Prompt
Below are the records. Retype exactly the lines between the lines holding "The Trainium skill's VectorE" and "7. Other operands.", inclusive.

Material for the task
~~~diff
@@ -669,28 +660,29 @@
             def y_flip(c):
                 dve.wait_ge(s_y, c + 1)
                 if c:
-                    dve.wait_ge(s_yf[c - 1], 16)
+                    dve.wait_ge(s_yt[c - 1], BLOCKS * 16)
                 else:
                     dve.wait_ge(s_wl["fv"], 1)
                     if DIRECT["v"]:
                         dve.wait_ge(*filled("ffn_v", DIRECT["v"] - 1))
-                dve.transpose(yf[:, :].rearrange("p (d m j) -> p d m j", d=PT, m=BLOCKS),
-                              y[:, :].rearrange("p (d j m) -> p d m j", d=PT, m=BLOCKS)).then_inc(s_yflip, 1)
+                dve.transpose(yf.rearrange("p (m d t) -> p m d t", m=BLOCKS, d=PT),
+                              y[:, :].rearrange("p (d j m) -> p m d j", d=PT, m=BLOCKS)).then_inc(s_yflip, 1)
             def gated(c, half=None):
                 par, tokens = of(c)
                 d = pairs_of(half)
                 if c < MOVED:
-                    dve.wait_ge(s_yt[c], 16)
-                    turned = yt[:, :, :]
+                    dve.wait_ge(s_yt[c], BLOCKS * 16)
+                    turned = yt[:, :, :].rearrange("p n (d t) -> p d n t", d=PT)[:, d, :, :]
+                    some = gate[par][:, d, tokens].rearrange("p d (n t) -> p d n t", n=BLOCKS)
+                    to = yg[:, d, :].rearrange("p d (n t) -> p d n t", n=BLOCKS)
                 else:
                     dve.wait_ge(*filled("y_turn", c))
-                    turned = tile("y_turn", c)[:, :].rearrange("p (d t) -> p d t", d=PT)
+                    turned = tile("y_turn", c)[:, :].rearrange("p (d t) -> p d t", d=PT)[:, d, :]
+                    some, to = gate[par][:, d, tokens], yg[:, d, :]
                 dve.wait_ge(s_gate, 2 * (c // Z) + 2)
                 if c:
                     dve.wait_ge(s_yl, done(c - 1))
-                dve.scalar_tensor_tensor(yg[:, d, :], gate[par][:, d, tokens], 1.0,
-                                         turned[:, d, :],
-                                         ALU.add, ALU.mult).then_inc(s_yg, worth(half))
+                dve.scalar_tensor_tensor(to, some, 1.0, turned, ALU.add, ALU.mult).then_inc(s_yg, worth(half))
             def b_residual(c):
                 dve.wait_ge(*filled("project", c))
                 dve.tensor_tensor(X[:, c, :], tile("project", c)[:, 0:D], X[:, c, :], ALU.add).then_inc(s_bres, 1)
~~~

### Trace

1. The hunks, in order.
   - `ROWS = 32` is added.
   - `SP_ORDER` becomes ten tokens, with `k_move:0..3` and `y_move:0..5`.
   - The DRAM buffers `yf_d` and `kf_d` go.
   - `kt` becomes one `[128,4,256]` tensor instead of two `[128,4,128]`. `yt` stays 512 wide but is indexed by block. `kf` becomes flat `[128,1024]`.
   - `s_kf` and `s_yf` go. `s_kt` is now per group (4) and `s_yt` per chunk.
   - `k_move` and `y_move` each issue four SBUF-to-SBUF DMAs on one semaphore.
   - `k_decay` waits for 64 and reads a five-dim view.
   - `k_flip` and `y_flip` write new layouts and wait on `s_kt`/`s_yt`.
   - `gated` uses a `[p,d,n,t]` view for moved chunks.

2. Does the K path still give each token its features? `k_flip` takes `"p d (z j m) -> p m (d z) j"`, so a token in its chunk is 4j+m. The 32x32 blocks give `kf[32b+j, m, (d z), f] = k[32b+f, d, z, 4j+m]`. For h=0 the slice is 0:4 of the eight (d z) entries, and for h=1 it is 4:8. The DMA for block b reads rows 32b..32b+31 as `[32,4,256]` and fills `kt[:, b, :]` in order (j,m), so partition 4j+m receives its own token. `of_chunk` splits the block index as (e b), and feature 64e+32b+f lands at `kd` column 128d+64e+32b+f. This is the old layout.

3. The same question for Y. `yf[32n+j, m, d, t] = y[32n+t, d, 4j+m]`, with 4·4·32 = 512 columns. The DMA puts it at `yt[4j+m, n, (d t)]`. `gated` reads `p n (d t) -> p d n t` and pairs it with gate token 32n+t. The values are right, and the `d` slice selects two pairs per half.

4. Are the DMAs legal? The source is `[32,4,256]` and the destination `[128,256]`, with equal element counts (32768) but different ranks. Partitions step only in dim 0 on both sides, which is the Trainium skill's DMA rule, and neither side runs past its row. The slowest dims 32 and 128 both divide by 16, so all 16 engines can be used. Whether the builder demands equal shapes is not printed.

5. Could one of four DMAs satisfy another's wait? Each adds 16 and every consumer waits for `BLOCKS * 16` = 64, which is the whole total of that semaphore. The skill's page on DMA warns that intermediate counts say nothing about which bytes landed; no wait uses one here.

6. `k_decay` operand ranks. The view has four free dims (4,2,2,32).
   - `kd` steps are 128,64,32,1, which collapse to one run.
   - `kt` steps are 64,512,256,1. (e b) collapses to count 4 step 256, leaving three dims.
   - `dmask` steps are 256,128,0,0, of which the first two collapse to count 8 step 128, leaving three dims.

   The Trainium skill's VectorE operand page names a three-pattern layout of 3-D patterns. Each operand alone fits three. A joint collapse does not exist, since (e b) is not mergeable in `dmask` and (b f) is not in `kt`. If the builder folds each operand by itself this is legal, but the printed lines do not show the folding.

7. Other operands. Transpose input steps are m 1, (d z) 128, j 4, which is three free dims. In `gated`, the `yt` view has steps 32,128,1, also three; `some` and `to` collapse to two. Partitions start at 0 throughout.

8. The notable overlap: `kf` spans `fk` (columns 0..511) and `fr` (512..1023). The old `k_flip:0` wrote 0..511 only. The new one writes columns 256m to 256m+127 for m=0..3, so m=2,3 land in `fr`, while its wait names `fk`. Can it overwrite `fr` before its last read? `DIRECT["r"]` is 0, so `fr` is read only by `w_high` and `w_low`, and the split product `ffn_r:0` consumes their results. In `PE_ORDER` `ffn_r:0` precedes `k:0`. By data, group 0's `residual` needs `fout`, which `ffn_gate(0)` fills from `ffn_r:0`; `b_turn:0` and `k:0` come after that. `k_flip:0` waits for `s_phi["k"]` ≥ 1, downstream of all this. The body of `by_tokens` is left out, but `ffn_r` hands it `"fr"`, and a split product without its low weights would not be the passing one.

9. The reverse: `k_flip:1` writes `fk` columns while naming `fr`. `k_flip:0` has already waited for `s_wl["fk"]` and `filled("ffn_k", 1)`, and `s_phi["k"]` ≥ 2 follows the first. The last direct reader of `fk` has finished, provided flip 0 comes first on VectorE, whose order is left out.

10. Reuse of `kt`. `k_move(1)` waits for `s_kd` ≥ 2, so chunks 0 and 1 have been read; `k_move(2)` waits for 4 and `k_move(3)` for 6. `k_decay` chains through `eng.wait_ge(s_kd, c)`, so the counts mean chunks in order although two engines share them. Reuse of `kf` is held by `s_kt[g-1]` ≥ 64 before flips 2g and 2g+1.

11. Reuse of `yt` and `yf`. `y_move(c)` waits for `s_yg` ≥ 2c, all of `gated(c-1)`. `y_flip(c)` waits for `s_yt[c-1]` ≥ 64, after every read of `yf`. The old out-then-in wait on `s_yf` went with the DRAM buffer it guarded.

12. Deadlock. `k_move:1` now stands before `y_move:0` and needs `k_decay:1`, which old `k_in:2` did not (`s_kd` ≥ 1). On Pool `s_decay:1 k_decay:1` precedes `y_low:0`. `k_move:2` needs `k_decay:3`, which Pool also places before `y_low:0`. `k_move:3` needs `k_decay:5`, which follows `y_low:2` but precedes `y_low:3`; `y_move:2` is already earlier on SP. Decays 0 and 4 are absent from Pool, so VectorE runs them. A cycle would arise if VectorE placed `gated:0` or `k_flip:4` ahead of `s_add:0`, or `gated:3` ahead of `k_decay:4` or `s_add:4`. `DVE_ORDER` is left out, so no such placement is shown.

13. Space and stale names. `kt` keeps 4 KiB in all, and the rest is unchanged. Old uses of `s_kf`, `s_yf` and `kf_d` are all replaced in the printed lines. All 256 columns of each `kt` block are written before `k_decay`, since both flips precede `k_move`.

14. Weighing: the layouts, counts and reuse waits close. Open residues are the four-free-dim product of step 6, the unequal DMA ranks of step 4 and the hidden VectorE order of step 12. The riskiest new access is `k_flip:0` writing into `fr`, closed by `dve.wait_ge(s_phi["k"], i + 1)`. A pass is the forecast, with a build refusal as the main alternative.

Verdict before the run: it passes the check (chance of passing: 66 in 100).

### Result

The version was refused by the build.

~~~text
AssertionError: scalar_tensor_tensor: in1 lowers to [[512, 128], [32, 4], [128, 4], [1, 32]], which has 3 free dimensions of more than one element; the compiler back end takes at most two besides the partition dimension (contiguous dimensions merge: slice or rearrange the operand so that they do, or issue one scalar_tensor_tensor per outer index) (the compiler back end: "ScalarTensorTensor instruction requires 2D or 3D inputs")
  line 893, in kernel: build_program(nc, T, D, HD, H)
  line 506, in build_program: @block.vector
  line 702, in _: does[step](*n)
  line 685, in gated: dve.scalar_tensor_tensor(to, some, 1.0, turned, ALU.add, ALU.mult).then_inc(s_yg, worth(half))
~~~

Exercise response
   The Trainium skill's VectorE operand page names a three-pattern layout of 3-D patterns. Each operand alone fits three. A joint collapse does not exist, since (e b) is not mergeable in `dmask` and (b f) is not in `kt`. If the builder folds each operand by itself this is legal, but the printed lines do not show the folding.

7. Other operands. Transpose input steps are m 1, (d z) 128, j 4, which is three free dims. In `gated`, the `yt` view has steps 32,128,1, also three; `some` and `to` collapse to two. Partitions start at 0 throughout.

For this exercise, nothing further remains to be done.